Study material »
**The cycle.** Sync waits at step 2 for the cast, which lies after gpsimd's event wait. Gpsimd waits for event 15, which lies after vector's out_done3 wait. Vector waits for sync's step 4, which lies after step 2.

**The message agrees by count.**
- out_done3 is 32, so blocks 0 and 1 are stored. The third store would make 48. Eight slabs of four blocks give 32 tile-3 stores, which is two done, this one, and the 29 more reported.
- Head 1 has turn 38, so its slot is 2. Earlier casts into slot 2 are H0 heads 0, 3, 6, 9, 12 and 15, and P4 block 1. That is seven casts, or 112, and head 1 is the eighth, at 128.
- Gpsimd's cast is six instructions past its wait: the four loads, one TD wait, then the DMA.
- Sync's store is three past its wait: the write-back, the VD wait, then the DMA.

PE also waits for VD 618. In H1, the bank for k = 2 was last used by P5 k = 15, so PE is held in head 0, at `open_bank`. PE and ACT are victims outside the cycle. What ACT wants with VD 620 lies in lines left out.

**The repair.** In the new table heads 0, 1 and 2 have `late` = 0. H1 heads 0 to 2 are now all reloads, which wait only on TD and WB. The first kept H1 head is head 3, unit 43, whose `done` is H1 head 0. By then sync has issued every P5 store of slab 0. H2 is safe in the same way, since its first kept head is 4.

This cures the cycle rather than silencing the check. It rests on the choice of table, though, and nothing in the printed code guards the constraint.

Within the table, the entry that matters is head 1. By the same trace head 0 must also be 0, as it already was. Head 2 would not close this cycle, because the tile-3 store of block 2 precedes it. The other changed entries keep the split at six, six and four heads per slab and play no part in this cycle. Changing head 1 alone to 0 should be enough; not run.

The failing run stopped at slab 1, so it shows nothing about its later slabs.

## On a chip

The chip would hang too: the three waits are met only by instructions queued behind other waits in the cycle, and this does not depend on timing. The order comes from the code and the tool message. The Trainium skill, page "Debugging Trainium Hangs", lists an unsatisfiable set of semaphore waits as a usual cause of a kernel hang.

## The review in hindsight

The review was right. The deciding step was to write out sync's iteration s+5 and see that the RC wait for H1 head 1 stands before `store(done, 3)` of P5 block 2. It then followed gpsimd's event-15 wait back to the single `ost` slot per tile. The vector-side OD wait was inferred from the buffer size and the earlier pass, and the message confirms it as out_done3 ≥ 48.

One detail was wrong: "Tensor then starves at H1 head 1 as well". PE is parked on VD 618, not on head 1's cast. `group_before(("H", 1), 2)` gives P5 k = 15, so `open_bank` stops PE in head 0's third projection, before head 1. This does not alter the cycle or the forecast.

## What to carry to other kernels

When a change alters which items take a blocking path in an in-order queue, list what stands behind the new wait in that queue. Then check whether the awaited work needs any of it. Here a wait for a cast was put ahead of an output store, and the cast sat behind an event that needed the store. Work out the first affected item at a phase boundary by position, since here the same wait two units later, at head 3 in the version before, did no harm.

Work required »
The listing above holds a line with "kept head is 4." and a line with "This cures the". Print the stretch from the first through the second, exactly and alone.

Result of the exercise »
**The repair.** In the new table heads 0, 1 and 2 have `late` = 0. H1 heads 0 to 2 are now all reloads, which wait only on TD and WB. The first kept H1 head is head 3, unit 43, whose `done` is H1 head 0. By then sync has issued every P5 store of slab 0. H2 is safe in the same way, since its first kept head is 4.

This cures the cycle rather than silencing the check. It rests on the choice of table, though, and nothing in the printed code guards the constraint.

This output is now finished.